Ce qui l’excite chez toutes ces femmes, poursuit-elle, « c’est qu’elles ne s’alignent pas. Kitty et Dawn devaient toutes deux s’adapter à certains moules, étant donné avec qui elles étaient mariées, mais elles ne le pouvaient pas, en raison de leur énorme personnalité. J’ai beaucoup de temps pour les femmes qui sont incapables de jouer le rôle que le monde juge approprié pour elles. »
Blunt a une tournure de phrase écrivain ; les livres coulent dans le sang. Sa mère était professeur d’anglais, tandis que sa sœur aînée Felicity (qui a épousé Tucci en 2012, deux ans après l’avoir rencontré au mariage de Blunt avec Krasinski) est agent littéraire. Felicity la tient au courant des nouveaux travaux qui pourraient lui donner un bon rôle – « Elle est toujours douée pour me glisser des manuscrits sur ce qui est chaud » – et en effet, elle est sur le point de jouer et de produire une adaptation de l’un des choix récents de sa sœur, une nouvelle intitulée Parcourez les champs bleus de l’auteure irlandaise Claire Keegan.
« Ce sera un petit film, très intime », dit Blunt. « J’ai participé à beaucoup de grands films, mais cela ne veut pas dire que je ne suis pas également à la recherche de petits films. »
Récemment, elle s’est retrouvée à côté de la toute petite dimension de sa percée de 2004, la romance britannique sur le passage à l’âge adulte. Mon été d’amourdans lequel elle a joué aux côtés de Natalie Press.

Blunt avec Stanley Tucci sur le tournage de Le Diable s’habille en Prada 2.Crédit: Getty Images
Alors que Press a suivi en s’en tenant fermement à la scène indépendante britannique, en travaillant avec des réalisateurs tels que Andrea Arnold, Peter Greenaway et Sarah Gavron, Blunt s’est rendue à Los Angeles où elle a essayé, sans succès, de jouer un rôle dans le film fantastique de 2006. Éragon. Auditions pour Le diable s’habille en Prada se déroulait dans le même studio, le même jour, alors elle s’est dit : « Pourquoi pas ?
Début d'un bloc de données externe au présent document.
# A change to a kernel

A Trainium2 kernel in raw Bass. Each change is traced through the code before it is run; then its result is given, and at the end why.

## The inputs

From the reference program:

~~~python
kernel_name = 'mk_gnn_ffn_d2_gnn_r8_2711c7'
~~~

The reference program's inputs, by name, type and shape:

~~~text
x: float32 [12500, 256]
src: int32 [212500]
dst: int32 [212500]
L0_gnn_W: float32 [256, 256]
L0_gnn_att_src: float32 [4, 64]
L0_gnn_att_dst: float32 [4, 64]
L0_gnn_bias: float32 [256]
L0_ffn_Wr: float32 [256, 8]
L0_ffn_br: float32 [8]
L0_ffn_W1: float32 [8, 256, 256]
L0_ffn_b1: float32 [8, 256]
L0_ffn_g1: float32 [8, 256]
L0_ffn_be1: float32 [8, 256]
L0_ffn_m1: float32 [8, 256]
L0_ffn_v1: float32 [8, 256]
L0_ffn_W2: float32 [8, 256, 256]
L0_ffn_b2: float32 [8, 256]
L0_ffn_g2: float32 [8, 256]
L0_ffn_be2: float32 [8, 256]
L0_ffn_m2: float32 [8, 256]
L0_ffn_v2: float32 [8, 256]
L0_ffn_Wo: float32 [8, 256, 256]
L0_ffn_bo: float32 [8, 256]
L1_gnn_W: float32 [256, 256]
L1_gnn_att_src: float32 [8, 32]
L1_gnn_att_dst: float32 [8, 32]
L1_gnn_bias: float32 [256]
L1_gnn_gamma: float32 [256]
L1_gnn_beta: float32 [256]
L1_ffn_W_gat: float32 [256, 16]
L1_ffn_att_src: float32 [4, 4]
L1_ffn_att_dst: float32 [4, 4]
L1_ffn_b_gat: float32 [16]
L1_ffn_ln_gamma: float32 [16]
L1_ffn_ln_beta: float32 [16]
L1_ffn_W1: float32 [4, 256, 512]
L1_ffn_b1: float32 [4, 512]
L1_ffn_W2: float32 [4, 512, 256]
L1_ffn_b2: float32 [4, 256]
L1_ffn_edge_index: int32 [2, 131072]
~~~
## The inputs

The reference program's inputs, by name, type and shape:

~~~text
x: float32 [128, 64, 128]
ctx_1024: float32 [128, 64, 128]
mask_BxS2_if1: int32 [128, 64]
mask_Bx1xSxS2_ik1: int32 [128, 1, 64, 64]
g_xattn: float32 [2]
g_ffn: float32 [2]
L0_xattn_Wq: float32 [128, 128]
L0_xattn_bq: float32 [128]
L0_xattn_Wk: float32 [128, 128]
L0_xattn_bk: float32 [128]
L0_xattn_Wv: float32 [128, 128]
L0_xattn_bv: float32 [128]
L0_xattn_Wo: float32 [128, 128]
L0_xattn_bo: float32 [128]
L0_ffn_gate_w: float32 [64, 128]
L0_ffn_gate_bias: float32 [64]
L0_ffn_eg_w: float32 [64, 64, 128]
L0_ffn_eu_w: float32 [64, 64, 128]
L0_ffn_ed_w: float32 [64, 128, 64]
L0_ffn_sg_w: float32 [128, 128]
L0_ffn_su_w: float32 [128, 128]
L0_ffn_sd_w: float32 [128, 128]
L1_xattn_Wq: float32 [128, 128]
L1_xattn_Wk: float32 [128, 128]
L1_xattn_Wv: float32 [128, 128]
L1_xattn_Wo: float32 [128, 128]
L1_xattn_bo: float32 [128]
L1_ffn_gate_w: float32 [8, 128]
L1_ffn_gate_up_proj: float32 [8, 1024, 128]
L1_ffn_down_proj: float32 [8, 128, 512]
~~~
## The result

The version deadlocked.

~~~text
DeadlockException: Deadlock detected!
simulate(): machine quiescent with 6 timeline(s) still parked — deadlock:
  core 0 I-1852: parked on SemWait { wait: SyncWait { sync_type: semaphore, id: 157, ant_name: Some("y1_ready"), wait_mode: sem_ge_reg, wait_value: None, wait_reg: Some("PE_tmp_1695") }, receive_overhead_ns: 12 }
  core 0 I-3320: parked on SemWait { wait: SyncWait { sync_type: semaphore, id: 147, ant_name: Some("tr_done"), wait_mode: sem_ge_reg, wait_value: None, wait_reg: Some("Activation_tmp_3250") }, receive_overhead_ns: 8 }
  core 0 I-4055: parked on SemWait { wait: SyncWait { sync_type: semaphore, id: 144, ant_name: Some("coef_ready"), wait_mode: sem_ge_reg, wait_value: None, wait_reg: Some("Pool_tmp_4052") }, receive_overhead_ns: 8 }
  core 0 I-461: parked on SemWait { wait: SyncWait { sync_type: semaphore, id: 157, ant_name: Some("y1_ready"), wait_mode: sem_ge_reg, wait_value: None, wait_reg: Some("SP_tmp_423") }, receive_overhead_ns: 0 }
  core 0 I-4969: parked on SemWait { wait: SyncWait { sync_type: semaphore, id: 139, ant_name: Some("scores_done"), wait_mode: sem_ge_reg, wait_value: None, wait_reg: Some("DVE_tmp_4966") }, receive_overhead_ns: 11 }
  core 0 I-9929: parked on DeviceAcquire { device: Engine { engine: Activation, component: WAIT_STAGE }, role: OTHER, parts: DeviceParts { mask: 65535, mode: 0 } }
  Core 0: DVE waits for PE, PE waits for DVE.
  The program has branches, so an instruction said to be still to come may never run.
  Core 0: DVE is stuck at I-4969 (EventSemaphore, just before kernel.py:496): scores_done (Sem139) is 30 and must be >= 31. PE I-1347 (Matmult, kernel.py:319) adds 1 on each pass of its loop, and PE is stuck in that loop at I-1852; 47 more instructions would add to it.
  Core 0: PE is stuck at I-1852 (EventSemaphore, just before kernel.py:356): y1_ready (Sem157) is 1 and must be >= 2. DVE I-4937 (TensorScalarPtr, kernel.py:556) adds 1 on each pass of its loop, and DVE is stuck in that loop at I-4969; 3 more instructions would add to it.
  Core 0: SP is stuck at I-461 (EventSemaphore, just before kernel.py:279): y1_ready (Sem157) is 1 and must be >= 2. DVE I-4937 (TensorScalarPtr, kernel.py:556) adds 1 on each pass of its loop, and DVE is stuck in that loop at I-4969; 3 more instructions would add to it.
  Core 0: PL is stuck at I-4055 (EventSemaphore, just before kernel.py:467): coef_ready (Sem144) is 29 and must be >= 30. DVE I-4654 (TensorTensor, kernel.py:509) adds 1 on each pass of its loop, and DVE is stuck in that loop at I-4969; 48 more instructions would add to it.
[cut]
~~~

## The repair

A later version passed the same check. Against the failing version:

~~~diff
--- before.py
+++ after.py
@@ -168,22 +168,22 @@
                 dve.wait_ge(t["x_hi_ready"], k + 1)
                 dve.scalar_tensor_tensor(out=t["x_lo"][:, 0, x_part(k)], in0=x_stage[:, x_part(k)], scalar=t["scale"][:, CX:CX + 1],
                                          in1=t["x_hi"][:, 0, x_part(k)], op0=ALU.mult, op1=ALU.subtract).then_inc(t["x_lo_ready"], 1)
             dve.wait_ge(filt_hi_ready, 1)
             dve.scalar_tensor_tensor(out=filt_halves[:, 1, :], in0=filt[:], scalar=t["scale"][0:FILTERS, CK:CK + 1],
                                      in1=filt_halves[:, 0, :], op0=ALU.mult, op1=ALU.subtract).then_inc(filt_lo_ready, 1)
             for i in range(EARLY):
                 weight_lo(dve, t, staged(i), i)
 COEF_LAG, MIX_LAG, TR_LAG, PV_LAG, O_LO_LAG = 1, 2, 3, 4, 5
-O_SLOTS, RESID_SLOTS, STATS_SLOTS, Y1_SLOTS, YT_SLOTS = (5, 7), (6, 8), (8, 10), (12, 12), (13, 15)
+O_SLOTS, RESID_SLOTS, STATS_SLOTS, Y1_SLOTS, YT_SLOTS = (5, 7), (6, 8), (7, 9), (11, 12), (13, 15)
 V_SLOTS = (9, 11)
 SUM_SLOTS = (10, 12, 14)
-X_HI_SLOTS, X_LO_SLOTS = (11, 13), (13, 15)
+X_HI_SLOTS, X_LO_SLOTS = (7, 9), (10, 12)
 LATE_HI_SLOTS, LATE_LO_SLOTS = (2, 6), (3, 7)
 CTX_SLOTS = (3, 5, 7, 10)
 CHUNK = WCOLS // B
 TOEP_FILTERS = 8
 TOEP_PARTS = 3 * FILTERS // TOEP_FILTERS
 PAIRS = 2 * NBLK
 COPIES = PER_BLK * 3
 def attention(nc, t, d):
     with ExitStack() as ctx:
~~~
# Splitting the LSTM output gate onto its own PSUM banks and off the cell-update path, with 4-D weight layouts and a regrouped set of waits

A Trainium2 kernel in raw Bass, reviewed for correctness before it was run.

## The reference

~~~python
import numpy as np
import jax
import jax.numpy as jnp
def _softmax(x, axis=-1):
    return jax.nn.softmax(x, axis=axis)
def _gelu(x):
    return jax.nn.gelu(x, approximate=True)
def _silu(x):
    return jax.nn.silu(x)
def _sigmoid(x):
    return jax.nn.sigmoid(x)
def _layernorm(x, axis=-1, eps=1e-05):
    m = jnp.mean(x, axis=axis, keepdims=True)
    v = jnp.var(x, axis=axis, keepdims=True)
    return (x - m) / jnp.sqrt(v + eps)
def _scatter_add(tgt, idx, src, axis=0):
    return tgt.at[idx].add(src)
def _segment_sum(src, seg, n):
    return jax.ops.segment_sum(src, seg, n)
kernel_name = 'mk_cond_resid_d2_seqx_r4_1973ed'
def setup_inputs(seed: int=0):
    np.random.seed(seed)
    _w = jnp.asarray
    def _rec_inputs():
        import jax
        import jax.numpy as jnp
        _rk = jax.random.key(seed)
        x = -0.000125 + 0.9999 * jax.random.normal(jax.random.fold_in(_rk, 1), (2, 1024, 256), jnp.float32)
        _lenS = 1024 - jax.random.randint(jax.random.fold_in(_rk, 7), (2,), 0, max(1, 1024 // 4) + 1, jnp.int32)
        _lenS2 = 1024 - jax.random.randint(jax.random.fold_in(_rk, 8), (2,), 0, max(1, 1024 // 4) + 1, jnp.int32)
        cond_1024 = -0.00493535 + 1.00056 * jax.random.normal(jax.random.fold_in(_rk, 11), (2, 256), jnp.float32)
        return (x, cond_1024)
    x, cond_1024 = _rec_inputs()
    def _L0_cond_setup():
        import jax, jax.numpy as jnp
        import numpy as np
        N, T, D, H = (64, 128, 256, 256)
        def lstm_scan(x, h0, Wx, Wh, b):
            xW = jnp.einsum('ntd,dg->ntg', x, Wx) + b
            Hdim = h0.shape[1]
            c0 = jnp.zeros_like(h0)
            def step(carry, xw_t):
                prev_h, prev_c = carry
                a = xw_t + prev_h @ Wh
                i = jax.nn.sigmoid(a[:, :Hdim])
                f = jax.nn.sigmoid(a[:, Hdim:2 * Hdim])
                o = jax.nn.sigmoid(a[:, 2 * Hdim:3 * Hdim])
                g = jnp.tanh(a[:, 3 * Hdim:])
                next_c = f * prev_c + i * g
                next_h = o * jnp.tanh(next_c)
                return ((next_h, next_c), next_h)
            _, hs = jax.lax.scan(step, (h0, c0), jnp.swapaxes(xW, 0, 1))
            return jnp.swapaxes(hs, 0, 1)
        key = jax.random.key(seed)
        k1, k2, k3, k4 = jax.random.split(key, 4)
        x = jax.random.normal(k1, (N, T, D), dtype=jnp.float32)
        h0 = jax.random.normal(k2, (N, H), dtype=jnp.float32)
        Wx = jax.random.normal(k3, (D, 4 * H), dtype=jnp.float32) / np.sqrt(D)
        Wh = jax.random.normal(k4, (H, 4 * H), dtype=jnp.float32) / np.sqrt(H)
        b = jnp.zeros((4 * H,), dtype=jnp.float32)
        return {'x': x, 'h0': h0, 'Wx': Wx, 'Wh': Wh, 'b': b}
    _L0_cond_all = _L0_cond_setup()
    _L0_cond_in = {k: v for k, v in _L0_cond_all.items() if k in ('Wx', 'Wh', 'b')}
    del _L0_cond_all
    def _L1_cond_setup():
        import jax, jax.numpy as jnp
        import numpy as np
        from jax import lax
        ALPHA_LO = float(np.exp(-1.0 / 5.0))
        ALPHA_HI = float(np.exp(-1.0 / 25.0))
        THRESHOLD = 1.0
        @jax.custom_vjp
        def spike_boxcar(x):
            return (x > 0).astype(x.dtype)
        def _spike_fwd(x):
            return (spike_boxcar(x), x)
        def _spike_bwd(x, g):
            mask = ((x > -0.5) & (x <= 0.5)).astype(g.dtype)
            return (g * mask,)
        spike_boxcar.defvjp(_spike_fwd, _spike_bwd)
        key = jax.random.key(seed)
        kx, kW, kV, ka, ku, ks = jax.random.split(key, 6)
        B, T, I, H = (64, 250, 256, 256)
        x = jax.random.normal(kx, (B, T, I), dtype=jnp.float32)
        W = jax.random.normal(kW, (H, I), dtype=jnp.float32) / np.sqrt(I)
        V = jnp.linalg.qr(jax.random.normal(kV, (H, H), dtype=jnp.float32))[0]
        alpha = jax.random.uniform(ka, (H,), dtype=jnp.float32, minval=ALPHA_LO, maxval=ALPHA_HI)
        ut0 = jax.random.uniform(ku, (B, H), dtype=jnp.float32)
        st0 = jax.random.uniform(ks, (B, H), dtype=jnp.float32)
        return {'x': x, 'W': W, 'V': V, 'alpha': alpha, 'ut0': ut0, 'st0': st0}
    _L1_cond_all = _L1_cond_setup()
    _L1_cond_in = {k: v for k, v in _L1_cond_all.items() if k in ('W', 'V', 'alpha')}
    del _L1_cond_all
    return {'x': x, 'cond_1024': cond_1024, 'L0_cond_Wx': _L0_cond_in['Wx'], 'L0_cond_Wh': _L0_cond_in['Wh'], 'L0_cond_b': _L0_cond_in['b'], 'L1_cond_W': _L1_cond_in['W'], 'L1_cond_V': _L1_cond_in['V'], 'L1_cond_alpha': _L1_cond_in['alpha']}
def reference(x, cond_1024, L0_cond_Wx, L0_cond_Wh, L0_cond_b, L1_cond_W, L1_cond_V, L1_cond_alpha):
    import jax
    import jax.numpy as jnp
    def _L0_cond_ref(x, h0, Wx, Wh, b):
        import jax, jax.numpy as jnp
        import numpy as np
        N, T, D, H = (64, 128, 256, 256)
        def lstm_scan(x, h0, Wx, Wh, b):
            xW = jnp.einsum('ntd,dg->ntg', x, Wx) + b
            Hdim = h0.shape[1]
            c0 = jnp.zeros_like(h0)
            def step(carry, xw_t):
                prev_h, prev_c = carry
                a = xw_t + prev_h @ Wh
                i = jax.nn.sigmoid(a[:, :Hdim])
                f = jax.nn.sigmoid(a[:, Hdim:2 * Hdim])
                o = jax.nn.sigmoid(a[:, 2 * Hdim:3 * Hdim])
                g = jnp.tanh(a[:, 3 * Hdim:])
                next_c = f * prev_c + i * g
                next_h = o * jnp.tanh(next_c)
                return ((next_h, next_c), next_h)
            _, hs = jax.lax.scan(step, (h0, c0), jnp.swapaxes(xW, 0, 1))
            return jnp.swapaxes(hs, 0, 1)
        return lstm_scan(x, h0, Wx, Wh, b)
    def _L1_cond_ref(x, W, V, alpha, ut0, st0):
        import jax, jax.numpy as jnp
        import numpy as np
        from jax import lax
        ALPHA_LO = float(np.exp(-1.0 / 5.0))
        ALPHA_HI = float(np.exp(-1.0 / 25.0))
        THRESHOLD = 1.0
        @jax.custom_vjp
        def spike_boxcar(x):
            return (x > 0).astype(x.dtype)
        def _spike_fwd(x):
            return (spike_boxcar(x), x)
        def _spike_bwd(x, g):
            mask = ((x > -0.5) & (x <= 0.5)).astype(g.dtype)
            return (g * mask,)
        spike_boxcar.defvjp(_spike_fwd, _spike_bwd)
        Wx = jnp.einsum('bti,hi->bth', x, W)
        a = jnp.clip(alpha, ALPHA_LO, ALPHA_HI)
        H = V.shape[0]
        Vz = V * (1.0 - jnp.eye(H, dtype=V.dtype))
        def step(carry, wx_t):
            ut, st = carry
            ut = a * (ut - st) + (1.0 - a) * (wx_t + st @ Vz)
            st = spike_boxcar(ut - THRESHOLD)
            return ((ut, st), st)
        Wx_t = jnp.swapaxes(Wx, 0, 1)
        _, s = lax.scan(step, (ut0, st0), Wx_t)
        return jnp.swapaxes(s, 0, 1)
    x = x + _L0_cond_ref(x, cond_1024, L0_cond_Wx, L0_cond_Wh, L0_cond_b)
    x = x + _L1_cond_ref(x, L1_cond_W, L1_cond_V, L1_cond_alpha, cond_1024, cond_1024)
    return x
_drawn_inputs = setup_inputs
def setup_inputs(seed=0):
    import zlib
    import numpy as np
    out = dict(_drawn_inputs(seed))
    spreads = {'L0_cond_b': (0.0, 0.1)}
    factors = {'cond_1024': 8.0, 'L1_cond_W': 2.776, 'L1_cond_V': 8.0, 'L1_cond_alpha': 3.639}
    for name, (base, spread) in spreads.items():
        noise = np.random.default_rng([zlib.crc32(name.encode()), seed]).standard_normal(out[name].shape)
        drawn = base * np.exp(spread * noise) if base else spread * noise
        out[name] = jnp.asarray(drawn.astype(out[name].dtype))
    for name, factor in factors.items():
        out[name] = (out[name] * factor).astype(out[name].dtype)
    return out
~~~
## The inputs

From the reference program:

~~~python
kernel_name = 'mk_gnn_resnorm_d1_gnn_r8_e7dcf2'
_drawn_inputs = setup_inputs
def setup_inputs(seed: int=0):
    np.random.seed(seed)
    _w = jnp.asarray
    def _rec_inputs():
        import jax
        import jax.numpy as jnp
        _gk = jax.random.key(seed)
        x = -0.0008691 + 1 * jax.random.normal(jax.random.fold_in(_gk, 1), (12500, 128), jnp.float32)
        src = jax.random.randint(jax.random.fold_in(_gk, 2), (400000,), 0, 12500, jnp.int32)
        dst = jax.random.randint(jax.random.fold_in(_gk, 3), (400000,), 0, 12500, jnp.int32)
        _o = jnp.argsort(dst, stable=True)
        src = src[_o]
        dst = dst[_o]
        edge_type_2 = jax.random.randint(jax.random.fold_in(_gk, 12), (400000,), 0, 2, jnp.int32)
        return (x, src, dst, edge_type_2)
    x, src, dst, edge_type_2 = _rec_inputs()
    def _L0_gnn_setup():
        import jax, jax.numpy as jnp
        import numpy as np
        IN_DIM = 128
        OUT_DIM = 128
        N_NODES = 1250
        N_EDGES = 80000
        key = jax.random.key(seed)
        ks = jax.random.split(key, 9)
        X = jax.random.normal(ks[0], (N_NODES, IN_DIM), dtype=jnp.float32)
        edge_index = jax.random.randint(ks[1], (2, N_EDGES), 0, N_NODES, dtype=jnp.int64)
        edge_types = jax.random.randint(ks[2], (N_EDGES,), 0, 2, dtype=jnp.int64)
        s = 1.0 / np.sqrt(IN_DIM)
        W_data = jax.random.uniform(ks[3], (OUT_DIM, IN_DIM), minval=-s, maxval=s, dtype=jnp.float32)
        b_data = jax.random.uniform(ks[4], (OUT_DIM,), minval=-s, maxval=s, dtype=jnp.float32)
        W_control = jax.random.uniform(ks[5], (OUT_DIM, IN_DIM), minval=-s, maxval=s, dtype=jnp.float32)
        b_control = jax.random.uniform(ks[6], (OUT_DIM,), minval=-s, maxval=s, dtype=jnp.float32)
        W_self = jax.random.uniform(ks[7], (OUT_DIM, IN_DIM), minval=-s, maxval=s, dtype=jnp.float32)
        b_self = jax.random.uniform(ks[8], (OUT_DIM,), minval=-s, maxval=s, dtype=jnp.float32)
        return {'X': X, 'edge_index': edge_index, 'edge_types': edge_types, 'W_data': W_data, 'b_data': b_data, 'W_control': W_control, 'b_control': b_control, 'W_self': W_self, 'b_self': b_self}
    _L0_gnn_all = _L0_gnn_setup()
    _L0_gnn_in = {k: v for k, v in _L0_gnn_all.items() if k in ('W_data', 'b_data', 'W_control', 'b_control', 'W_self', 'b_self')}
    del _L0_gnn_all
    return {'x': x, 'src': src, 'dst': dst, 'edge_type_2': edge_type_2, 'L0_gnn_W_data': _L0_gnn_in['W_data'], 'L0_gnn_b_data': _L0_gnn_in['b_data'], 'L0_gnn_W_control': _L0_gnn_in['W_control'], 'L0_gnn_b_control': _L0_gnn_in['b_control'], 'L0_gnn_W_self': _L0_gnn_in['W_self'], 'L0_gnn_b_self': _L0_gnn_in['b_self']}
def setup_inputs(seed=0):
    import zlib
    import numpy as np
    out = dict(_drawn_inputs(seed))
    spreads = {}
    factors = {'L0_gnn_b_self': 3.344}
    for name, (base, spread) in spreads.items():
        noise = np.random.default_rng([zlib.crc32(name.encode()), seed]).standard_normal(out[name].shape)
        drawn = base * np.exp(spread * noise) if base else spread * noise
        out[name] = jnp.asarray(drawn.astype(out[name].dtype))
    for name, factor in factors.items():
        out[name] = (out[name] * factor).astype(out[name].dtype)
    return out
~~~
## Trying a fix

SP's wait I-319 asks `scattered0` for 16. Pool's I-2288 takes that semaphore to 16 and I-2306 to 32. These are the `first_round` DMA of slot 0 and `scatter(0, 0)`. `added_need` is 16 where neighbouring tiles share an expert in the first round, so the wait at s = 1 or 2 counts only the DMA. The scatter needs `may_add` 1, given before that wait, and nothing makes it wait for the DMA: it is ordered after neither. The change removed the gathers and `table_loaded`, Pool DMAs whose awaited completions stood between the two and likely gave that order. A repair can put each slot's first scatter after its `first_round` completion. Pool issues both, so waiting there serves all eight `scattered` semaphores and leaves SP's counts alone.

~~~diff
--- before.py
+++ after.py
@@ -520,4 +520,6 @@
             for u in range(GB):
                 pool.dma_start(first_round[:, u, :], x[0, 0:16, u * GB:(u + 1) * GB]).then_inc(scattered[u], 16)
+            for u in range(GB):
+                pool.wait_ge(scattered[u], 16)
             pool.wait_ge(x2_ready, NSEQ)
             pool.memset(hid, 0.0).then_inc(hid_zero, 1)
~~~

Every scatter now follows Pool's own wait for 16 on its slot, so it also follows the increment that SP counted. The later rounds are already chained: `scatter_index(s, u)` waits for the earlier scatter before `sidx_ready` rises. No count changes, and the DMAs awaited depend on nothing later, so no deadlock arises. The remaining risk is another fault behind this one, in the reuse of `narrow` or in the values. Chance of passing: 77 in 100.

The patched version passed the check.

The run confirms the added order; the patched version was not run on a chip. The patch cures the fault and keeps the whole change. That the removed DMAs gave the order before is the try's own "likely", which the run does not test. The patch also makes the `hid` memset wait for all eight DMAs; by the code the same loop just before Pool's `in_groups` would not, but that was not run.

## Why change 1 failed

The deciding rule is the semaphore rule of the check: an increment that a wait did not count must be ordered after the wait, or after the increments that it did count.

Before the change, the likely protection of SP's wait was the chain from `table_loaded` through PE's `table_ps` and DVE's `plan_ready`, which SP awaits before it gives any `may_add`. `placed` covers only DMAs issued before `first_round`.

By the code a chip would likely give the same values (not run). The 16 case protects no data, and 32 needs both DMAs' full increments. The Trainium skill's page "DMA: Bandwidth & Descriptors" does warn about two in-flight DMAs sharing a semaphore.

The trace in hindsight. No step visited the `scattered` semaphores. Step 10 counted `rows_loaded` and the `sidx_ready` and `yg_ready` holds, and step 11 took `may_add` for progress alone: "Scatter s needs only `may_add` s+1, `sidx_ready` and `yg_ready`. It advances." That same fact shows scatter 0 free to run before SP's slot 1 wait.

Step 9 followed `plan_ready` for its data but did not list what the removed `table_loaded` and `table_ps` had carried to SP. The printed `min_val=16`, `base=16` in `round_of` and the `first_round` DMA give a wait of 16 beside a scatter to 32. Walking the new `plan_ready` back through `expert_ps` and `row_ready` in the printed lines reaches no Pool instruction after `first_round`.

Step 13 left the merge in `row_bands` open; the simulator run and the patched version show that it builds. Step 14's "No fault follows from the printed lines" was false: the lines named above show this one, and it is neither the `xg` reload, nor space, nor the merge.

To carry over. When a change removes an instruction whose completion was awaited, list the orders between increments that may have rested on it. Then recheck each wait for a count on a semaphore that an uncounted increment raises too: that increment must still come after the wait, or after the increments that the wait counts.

À l’époque, Tucci n’était qu’un potentiel camarade de casting. Mais ces jours-ci, il fait partie de la famille, et pendant le tournage du Prada suite, il lui a préparé le dîner. Elle lui rend parfois la pareille, même si « c’est un peu angoissant de cuisiner pour Stan parce qu’il est tellement chef », dit-elle.
En effet, les gens sont tellement intimidés à l’idée de cuisiner pour lui que Blunt, sa sœur et leurs maris « ne sont jamais invités à dîner nulle part. Nous finissons toujours par devoir les accueillir ».
On peut facilement imaginer Dawn ou Kitty exploser à mi-chemin du plat principal : assiettes brisées, vin renversé, tout le shebang. Est-ce que cela fait partie de l’attrait de les jouer ?
« J’aime vraiment les personnages qui vous offrent le système météo complet », dit Blunt, même si elle aime aussi représenter des personnalités plus épurées. « Il n’y a pas de stratégie. Parfois, un personnage me parle. Parfois, je ne sais même pas pourquoi. Je me retrouve juste kidnappé par l’idée d’être eux. »
Le diable s’habille en Prada 2 est en salles le 30 avril 2026.